Matthew (our 9-year-old) was sitting across the table watching this happen. He looked wide-eyed and frightened. Chris drew Matthew into his lap while I held Andrew. Chris suggested we talk to Jesus about what had happened and where Jesus was right now. As Chris started praying and inviting Jesus into our time, Andrew’s sobs slowed a bit, and the shaking became less intense. Chris asked us all to remember times when Jesus was with us and reminded Andrew of his favorite snuggly, secure feeling Andrew has had lately each time he asks what Jesus wants Andrew to know. (To read more about guiding children to interact with Immanuel read: “Mommy, how do I know if it’s Jesus?”) As Andrew thought about those interactions with Jesus, I felt him relax against me, and his tears calmed.
As we all reflected on our moments of interacting with Jesus, we felt some peace settle over the room. I invited the boys to ask Jesus where He was when Andrew was choking. I could feel Andrew tense up again, and neither of the boys had any clarity about where Jesus was. When I invited Andrew to think about how he felt when he was choking, he said, “No, that’s scary; I don’t want to think about it!”
I encouraged Andrew to return to the snuggly, secure feelings, and from there, to think about the time when he was choking. As we went back and forth between the two feelings, that of Jesus’ nearness and feeling snuggly and secure, and that of the choking moment that felt scary and like Jesus was far away, Andrew started to relax even as he thought about the choking moment. Pretty soon, Andrew reported that the choking feeling didn’t feel so scary anymore, and he was able to feel snuggly still and secure even when thinking about the choking incident.

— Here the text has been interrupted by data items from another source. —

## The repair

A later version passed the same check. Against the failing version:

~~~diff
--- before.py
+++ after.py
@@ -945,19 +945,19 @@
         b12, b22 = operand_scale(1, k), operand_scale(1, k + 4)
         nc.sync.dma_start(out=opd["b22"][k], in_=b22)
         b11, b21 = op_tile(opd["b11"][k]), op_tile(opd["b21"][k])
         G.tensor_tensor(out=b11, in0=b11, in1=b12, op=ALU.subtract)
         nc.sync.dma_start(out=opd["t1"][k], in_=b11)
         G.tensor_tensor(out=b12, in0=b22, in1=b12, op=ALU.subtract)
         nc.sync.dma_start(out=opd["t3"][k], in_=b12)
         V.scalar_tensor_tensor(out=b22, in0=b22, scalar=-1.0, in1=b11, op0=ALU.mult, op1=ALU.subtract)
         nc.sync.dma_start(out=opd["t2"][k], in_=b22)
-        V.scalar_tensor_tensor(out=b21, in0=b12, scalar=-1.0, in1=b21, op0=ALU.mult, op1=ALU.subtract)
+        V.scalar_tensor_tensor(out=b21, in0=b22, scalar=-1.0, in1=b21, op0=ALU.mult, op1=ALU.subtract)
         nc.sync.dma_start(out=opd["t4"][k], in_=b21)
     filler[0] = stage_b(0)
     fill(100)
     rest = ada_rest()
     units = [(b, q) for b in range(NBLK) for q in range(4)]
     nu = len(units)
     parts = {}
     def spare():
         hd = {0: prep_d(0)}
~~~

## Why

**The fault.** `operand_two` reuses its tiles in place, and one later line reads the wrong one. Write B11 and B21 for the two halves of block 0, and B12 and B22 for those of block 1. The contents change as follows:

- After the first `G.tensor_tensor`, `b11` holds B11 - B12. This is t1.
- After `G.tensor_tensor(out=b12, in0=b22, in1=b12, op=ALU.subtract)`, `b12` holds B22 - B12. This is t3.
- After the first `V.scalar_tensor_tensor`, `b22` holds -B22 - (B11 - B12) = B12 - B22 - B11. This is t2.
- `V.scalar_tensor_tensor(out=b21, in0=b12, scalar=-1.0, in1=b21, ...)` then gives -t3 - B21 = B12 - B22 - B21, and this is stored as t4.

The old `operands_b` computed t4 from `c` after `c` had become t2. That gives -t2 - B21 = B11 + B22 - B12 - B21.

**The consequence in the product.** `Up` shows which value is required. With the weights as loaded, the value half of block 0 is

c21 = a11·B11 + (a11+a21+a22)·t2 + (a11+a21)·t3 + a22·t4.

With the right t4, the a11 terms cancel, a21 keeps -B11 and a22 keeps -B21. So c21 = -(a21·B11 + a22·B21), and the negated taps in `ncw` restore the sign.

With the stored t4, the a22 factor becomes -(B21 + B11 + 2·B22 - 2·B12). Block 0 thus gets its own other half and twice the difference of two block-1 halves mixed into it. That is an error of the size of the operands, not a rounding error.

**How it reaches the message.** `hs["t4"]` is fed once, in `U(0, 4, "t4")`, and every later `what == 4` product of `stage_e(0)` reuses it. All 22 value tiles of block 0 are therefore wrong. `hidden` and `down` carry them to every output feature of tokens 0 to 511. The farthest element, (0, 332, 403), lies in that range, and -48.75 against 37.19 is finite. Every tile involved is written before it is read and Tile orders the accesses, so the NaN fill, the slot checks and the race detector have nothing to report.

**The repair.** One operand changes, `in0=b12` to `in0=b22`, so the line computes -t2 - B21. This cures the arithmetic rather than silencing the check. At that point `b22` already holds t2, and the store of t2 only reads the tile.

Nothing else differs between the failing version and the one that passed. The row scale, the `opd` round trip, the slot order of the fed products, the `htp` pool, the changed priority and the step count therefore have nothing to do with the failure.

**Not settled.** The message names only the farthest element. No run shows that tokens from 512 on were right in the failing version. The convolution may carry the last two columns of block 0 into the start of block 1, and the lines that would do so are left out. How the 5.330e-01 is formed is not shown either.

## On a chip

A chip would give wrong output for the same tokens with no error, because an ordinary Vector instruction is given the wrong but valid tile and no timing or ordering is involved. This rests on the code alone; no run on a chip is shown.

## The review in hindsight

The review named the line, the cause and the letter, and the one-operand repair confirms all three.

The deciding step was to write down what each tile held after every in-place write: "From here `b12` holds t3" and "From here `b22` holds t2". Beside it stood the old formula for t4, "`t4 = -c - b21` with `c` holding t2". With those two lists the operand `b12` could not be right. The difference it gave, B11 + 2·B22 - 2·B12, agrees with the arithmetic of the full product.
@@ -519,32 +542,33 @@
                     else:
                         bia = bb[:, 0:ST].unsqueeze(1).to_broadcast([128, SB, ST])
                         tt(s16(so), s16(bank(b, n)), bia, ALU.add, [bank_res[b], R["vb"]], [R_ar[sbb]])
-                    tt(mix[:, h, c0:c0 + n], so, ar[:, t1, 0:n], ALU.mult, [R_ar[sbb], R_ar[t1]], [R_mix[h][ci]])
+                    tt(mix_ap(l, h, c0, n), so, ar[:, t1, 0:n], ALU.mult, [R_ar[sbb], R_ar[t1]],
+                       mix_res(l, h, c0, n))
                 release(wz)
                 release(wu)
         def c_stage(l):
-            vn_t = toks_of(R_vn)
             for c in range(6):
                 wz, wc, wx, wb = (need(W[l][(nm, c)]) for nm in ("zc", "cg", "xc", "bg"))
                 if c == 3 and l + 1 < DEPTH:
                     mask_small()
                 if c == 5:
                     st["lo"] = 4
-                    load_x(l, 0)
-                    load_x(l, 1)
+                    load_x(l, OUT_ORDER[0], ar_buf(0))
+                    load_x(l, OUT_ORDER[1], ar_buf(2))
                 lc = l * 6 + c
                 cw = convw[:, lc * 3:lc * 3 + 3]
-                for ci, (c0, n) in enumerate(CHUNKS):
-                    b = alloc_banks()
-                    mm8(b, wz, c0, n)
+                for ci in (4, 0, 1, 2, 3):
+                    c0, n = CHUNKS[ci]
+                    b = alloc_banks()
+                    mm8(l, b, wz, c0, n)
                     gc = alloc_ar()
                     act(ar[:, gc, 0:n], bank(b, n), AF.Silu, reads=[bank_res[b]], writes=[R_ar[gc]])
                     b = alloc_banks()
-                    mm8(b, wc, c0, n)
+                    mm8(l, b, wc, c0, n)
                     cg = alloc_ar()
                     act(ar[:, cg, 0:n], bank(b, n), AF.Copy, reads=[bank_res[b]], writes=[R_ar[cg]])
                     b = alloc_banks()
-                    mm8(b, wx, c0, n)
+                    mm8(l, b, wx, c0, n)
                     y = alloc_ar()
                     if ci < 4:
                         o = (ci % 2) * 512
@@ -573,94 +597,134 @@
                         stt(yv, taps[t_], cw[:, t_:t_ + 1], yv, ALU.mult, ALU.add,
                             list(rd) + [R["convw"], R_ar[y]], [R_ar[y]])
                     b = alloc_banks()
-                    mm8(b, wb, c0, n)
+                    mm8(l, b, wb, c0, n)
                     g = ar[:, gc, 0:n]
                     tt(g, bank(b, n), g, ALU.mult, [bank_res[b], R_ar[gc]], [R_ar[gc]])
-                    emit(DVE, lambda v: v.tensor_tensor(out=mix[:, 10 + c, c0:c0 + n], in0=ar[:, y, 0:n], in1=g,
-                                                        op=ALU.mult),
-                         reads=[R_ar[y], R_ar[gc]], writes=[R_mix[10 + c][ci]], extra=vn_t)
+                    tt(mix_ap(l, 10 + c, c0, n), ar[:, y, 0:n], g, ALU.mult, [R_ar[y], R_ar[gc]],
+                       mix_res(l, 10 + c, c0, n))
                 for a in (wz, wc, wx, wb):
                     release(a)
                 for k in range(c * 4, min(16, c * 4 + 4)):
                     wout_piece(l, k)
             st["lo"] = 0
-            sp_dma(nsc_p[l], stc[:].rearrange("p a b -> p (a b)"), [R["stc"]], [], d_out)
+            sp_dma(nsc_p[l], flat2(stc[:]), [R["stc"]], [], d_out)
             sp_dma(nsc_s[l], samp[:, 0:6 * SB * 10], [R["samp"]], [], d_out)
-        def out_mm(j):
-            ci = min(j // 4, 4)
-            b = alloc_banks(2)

We checked in with Matthew, and he was also feeling peaceful after inviting Jesus into the moment. What is interesting here is that neither of the boys were aware of a specific thought or image where Jesus was with them in the moment of fear and distress; however, after reflecting on the time Jesus was with them (historically), they both were able to feel the same “Immanuel-peace” in the midst of the recent frightening moment.
Chris and I checked in with each other and discovered we had the same thought when asking where Jesus was in this scary situation. Both of us felt like Jesus brought me back into the room at just the right moment so that I could be there to help Andrew. Time was of the essence in this situation, and we felt peaceful knowing Immanuel was guiding in this whole ordeal.
By the end of our 8-10 minute prayer time, both boys were laughing and joking with each other. The tears and sobbing had stopped. Smiles and life returned to the room. My sons were now feeling peaceful and ready to finish their meal. All of us felt comforted by this time of interacting with each other and with Immanuel. We were grateful for Jesus’ presence and the subtle yet profound intervention. I am deeply thankful that what started as a traumatic event turned into an opportunity to connect with Jesus—and the result was peace.
Do you have moments in your life where you lack some of Immanuel’s peace? These are moments that still “sting,” and you may feel fear, anxiety or uncertainty just thinking about them. When we are unsettled about something, it can become an opportunity to be anchored in God’s presence and peace. I invite you to consider reflecting on sweet moments you felt like Jesus was with you, notice how this feels, then ask Immanuel to bring His peace into the situations where you feel peace has been missing.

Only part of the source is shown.